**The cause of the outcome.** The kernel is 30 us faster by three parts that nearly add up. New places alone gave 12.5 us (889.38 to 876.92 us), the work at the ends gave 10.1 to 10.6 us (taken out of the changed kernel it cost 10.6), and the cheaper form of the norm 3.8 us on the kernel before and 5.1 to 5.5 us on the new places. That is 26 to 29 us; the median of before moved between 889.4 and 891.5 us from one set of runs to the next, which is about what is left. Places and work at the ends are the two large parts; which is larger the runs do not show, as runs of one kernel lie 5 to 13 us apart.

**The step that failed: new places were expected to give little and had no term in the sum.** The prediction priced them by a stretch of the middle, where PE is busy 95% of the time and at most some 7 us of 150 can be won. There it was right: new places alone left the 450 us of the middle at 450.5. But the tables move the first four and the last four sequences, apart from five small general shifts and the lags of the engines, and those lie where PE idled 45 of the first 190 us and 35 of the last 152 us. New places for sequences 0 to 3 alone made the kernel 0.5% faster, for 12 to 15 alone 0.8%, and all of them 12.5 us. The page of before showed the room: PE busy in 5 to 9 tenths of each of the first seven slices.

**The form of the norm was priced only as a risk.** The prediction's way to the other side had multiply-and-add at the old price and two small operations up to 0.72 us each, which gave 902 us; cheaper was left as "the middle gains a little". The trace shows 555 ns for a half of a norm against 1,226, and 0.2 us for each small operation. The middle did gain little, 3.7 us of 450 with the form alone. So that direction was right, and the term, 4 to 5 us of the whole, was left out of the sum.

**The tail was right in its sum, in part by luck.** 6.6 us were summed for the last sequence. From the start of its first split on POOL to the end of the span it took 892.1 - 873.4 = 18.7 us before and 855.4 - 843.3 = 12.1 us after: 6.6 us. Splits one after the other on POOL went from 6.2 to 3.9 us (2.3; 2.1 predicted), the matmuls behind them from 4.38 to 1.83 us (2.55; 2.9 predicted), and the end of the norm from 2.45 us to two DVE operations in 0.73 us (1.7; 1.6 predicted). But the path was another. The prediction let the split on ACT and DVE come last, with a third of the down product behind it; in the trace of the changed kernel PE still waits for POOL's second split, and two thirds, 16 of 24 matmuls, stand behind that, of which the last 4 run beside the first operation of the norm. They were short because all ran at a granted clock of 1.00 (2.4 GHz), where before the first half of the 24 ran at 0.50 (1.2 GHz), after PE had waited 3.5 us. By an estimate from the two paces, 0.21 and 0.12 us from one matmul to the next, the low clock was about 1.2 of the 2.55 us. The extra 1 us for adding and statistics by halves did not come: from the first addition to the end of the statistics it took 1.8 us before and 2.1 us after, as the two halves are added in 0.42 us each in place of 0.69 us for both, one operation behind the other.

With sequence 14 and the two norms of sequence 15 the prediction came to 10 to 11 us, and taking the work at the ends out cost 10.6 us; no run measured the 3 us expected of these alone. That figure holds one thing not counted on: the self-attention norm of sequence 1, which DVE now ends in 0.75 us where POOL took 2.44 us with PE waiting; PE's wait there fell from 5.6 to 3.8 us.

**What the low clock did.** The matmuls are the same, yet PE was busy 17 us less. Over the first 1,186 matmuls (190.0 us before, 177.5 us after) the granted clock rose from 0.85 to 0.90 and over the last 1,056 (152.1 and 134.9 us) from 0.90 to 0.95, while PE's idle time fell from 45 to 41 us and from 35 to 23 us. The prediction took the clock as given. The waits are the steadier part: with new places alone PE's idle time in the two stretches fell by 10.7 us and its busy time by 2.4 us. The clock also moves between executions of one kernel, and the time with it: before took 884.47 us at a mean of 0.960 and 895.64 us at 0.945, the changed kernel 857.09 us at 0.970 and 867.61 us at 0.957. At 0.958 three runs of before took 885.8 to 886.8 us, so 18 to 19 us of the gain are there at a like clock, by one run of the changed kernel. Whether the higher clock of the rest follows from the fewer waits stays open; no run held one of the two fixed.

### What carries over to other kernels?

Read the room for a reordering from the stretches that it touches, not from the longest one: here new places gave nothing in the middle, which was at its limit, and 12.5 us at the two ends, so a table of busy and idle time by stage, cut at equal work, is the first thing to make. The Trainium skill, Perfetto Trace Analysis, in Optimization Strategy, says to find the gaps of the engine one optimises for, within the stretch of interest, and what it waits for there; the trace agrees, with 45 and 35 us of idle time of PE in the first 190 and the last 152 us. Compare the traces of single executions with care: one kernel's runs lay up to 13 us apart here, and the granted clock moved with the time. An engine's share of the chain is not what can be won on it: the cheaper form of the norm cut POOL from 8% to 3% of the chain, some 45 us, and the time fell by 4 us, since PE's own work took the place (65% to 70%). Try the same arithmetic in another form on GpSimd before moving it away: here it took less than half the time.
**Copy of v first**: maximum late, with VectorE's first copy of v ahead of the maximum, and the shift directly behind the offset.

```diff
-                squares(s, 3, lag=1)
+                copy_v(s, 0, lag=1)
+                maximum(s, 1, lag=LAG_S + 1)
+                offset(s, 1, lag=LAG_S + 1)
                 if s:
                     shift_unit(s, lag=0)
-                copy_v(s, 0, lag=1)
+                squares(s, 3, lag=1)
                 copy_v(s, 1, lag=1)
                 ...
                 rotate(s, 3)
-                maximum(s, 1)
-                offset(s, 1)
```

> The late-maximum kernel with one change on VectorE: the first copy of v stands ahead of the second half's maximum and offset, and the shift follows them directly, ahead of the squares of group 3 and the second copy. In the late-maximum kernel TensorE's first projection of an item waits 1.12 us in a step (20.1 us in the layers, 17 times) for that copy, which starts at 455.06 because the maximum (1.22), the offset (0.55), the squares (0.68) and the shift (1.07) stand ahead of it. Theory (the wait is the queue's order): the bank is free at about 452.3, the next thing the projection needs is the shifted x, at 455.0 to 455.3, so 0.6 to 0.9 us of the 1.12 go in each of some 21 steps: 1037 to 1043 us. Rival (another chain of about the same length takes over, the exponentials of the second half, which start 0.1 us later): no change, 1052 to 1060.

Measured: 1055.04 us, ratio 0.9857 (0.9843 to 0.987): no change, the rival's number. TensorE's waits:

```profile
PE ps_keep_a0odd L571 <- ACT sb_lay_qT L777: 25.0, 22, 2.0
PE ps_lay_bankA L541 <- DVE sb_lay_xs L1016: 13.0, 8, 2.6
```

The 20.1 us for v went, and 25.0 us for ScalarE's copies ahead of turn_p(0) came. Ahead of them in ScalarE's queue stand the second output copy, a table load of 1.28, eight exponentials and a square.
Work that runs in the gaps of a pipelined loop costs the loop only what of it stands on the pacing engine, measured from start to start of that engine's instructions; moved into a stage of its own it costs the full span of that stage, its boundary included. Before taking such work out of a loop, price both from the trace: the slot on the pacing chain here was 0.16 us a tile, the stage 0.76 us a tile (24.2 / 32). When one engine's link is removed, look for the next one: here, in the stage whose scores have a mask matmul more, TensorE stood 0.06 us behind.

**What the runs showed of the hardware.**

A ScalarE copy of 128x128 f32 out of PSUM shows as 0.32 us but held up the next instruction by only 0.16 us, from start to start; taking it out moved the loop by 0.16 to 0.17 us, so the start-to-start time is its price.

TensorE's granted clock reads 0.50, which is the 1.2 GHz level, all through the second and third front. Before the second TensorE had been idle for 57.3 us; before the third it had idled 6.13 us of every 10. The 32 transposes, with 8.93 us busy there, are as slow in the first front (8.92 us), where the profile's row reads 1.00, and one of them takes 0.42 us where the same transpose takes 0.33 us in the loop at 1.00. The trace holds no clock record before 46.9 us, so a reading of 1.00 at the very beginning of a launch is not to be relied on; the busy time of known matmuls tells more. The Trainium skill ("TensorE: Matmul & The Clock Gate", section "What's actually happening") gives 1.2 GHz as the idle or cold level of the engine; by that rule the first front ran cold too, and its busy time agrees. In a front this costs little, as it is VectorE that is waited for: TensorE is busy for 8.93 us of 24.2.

========================================================================

__PROBLEM TO SOLVE__.
How many lines in the listing above include the word "shows"? Respond with the number and nothing else.

__ANSWER BOX__.
2